Having discovered his vocation for photography in 1958 while on holiday in the USSR, in 1964-65 Duane Michals began to document New York City in a tantalisingly unfamiliar guise, virtually empty of inhabitants at dawn or dusk. In deeply evocative black-and-white images he depicted storefronts and interiors; deserted stations, subway cars, funfairs and arcades; derelict markets, vacant theatres and diners.
Already the hallmarks of his mature style were apparent: a fascination with the sequencing of his images as a way of establishing a narrative, an understanding of the emotive power of locations as sites of epiphany, an instinctive ability to frame the subject within the view-finder and to draw out its atmosphere from the available natural lighting, and a concentration on incidental details and amusing juxtapositions.
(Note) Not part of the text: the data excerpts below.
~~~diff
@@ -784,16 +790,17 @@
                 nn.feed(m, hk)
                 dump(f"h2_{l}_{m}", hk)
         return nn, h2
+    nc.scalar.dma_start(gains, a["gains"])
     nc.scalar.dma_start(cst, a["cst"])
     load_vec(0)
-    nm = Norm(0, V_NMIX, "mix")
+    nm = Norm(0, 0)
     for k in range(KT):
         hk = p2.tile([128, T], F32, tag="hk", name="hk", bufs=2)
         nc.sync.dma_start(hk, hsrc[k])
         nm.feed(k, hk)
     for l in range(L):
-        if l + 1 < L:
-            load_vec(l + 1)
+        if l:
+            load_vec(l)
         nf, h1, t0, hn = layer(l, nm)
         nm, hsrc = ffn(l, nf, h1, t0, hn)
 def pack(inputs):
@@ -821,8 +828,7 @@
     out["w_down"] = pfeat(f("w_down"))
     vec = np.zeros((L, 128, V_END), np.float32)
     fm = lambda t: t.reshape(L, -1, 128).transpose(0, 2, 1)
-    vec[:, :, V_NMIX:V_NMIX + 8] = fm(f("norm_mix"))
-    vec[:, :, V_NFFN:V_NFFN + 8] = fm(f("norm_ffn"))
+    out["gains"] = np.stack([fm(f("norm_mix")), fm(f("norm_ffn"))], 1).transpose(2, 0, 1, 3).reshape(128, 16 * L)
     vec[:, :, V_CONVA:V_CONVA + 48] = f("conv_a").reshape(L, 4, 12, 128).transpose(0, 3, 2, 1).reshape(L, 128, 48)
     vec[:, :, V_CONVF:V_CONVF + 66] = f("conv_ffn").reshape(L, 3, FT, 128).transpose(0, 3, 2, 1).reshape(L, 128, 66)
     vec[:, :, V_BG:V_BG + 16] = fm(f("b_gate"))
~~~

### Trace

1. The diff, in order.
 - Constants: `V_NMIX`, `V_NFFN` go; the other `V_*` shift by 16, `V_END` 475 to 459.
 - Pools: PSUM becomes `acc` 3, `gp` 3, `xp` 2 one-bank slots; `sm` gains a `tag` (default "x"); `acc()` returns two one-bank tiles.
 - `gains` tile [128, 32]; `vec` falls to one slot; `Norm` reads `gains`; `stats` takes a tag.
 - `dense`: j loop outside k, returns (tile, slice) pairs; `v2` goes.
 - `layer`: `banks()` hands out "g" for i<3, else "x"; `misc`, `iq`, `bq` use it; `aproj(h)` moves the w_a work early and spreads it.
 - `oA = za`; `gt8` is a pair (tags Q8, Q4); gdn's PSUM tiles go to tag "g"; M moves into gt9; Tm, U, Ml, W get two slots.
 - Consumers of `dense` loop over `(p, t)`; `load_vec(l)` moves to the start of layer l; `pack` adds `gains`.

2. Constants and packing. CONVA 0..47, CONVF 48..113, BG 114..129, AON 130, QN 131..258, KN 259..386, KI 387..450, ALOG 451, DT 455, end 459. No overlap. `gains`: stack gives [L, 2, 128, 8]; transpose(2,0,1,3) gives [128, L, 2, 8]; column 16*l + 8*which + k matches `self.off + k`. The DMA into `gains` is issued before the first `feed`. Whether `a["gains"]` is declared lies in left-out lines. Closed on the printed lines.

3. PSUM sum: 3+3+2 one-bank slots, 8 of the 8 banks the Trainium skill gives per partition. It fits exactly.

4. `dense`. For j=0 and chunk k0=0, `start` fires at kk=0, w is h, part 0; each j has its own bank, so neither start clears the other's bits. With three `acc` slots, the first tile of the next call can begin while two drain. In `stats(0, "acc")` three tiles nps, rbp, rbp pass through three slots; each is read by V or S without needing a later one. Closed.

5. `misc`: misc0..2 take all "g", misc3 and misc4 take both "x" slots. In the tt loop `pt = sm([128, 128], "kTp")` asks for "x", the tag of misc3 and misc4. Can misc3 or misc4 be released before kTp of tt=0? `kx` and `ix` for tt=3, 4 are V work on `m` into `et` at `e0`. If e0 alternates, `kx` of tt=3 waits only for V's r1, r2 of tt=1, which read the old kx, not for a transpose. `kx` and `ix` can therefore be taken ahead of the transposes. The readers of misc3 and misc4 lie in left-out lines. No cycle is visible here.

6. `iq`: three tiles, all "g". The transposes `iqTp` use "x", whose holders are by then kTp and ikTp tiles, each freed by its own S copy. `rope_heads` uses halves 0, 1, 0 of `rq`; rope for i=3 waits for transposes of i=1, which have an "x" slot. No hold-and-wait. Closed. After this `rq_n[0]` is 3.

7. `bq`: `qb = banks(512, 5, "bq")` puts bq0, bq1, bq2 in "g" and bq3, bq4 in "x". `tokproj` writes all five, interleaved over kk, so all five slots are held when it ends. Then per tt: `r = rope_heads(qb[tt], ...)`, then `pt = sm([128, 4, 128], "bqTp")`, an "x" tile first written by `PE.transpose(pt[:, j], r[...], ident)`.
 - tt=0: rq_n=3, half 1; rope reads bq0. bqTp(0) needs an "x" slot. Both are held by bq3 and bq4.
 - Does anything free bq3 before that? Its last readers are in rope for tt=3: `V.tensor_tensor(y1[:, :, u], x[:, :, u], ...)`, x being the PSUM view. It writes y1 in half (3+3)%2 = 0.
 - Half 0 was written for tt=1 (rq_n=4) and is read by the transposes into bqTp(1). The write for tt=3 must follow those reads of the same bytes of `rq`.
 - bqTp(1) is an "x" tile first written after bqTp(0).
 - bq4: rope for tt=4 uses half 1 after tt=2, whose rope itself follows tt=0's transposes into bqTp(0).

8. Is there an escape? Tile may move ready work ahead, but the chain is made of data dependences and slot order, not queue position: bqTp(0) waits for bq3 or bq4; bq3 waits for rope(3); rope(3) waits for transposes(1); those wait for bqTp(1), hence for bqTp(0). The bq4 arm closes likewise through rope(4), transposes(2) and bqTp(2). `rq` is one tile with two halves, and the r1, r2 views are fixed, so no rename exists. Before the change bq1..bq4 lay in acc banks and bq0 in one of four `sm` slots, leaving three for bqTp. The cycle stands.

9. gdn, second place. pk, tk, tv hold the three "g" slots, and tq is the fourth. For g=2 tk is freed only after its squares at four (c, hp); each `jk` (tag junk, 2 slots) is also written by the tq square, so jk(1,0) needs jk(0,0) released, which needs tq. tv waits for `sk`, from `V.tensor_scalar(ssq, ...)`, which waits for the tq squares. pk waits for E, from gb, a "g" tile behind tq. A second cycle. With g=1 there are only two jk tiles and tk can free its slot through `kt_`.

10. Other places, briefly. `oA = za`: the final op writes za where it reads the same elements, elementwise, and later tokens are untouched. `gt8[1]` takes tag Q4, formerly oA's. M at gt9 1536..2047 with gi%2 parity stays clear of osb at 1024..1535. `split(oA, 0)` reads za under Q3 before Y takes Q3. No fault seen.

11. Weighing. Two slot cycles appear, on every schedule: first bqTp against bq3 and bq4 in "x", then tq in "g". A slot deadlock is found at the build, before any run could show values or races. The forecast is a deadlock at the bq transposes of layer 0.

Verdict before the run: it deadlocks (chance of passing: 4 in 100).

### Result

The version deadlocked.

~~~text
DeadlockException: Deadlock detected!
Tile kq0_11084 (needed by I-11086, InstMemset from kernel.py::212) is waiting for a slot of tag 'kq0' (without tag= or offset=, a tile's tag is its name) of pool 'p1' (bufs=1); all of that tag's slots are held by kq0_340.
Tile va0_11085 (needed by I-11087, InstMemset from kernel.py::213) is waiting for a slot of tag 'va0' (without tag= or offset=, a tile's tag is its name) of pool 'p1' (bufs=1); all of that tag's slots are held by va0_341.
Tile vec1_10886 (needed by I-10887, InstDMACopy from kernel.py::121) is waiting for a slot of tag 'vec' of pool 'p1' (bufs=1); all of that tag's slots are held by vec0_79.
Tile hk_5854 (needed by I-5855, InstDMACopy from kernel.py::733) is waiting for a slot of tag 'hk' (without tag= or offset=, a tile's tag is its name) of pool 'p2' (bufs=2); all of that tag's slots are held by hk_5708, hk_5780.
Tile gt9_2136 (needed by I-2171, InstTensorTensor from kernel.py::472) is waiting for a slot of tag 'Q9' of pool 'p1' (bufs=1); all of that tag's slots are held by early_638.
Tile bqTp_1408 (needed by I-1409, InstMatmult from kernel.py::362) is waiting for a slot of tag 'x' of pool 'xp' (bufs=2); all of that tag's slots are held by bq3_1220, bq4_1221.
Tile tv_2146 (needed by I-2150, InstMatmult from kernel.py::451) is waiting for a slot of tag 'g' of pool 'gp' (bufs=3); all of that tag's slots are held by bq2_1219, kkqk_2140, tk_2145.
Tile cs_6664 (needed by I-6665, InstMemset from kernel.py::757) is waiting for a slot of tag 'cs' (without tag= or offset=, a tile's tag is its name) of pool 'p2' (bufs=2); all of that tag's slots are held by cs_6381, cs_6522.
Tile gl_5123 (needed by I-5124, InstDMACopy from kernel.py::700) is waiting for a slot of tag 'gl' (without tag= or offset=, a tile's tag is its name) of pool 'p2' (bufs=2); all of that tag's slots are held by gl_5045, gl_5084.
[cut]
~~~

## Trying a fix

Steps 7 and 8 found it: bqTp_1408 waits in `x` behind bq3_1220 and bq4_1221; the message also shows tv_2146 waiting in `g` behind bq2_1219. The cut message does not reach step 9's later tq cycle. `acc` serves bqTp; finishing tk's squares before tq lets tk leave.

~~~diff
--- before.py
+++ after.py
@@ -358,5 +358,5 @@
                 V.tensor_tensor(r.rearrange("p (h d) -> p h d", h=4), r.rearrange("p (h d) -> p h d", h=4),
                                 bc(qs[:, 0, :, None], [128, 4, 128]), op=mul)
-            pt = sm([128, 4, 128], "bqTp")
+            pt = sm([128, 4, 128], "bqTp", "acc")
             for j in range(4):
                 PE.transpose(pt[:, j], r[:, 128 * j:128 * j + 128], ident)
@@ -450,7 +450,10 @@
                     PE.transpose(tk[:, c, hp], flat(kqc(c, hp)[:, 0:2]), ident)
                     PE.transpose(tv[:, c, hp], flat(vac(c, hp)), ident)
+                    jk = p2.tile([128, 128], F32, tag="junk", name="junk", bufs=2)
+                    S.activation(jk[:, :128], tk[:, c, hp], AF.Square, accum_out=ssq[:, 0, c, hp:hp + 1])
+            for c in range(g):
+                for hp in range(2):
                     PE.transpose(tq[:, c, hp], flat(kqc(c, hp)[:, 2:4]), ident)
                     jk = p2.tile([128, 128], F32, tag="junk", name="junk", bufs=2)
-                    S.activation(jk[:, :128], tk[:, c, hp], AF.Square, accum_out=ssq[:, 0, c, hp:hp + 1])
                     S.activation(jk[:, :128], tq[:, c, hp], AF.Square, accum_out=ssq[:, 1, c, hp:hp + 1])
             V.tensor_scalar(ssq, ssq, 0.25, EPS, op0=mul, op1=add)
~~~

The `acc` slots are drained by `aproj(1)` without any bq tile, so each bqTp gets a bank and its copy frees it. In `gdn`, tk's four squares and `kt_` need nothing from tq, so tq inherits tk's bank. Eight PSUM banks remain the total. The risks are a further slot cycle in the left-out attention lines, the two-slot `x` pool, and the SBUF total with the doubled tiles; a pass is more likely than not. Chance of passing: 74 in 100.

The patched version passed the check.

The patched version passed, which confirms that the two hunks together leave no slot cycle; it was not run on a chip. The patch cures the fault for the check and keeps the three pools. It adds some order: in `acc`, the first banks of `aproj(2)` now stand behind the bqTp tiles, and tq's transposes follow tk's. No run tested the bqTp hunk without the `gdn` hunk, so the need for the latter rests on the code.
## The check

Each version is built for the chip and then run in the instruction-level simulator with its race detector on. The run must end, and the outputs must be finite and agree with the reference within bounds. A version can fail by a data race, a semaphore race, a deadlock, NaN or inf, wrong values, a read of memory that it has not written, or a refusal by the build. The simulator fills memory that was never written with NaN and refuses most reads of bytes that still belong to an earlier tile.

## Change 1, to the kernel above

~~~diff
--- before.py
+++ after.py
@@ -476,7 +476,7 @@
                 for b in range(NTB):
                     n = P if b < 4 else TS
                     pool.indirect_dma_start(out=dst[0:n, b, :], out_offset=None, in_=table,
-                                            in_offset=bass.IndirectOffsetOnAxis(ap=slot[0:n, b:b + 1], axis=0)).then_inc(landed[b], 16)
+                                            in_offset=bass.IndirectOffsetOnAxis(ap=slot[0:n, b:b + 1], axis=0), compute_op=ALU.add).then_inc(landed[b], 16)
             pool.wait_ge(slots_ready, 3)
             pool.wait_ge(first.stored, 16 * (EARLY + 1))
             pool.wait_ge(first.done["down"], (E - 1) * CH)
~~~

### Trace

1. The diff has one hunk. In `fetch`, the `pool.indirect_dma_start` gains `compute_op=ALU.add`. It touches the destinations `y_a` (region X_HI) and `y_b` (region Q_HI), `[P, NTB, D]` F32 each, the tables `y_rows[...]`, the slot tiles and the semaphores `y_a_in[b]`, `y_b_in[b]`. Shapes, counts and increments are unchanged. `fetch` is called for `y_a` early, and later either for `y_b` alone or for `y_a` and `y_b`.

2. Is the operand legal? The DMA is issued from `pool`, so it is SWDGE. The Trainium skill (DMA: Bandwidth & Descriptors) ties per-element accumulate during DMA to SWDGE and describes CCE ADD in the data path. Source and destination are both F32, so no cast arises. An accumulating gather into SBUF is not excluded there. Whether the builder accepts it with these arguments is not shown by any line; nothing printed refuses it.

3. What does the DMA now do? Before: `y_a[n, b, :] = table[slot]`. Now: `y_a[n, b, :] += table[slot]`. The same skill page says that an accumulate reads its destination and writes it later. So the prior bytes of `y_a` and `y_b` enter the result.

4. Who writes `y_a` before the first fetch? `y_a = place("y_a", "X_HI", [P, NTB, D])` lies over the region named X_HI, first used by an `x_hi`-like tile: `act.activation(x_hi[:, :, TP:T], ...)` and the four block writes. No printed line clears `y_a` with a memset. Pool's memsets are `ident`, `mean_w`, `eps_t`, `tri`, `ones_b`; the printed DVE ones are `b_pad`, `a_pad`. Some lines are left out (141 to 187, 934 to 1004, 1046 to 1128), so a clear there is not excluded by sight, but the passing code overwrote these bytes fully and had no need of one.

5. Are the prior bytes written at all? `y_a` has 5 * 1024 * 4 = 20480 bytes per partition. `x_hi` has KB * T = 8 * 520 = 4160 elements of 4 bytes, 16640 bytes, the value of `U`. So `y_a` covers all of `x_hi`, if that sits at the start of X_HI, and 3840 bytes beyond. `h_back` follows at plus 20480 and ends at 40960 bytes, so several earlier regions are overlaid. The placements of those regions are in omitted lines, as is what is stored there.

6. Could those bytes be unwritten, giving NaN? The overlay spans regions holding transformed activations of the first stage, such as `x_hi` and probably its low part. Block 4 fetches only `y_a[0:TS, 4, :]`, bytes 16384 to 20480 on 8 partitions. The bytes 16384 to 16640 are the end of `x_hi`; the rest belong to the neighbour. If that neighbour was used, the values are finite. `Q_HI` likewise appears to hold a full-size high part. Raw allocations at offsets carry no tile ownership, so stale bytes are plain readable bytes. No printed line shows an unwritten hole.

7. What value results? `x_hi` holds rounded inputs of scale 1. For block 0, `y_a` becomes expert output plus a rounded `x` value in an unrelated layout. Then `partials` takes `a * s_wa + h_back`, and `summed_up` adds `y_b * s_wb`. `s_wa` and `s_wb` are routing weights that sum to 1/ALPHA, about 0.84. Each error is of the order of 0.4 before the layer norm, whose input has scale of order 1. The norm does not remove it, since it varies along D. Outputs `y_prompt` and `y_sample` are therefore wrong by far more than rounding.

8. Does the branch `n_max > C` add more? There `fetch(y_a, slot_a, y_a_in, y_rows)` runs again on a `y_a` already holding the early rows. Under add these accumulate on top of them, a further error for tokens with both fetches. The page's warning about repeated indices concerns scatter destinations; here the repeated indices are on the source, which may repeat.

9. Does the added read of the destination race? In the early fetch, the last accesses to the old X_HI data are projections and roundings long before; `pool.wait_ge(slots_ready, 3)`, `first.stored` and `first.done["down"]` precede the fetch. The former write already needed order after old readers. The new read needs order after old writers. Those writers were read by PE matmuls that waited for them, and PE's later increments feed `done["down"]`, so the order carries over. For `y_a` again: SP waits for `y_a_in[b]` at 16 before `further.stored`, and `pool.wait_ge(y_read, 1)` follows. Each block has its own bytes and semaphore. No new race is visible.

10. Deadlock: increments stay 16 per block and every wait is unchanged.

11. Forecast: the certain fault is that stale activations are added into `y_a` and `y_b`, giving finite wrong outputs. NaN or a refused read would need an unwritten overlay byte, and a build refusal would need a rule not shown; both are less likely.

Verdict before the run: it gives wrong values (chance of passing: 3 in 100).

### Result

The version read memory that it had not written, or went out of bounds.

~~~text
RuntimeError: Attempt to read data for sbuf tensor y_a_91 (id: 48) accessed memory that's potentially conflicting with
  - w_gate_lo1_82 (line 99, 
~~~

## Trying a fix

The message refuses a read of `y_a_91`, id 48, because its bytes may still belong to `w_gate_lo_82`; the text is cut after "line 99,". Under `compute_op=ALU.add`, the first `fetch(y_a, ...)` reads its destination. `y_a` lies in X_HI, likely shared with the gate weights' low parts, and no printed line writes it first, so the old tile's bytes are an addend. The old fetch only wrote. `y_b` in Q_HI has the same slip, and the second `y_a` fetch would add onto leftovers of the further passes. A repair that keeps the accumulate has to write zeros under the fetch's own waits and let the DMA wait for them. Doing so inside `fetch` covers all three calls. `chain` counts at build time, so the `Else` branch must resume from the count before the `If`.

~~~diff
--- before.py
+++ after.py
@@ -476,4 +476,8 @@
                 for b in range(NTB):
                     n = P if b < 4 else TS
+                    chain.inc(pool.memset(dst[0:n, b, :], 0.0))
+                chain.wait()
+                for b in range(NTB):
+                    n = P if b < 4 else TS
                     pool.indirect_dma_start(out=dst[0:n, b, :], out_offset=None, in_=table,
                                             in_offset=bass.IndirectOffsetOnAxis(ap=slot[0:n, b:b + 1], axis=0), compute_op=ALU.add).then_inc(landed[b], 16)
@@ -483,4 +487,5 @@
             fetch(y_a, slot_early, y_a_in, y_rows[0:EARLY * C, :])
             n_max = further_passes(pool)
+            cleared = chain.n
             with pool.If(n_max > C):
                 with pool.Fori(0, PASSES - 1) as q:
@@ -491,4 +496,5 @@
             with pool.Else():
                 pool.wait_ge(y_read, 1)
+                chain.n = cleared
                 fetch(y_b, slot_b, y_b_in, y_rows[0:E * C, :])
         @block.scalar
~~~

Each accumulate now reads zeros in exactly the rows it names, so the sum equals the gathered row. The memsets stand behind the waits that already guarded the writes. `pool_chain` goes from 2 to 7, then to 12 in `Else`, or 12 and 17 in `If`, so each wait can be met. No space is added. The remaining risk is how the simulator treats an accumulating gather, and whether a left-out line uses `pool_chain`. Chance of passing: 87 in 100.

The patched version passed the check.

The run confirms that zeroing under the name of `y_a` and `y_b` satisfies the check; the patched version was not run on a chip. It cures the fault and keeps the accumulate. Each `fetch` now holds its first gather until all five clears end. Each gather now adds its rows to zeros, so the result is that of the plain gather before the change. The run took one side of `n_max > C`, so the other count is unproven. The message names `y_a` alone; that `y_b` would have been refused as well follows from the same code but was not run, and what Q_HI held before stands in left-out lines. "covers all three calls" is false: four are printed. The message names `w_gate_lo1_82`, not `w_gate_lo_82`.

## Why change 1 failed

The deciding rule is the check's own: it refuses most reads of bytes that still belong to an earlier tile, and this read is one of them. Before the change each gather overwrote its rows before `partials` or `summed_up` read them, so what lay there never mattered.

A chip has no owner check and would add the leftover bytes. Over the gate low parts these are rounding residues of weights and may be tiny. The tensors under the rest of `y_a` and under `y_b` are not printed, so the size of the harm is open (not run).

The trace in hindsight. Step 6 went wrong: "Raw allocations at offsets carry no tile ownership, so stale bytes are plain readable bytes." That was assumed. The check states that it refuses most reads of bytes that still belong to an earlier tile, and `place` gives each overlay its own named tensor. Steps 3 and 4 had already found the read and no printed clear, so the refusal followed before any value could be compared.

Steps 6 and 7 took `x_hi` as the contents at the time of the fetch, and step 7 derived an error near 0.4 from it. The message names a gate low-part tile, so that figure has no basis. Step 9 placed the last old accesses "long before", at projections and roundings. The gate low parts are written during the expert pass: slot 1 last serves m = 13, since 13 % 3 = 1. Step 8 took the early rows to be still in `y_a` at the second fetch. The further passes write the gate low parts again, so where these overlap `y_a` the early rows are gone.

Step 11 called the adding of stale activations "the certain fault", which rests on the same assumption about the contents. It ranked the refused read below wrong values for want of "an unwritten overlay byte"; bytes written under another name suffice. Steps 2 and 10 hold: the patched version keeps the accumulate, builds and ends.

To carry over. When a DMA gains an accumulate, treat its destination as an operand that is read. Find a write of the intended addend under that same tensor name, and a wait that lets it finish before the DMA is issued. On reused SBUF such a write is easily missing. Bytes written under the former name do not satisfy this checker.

He soon recognised the potential of these locations as stage sets for the human dramas that he began to make a few years later and on which his reputation as an artist was to rest. It is no exaggeration to say that through his Empty New York images, only a very few of which have been published or exhibited before, he discovered his voice as an artist photographer whose work is full of poetry and a yearning for spiritual fulfilment.
Day after day Michals would rise at dawn to capture unpeopled sidewalks, bridges and parking lots, architectural fragments, the Hudson River, cityscapes in the mist, skyscrapers and urban nature reflected in the puddles of Central Park.
Beautifully realised and now achingly nostalgic, the photographs in Empty New York show us the city frozen in time, just as Eugène Atget, one of Michals’ heroes, commemorated Paris in the early years of the twentieth century. A social history and also a photographic reportage, Duane Michals’ pictorial poem reminds us with every frame how he has earned his place among the greats of American photography.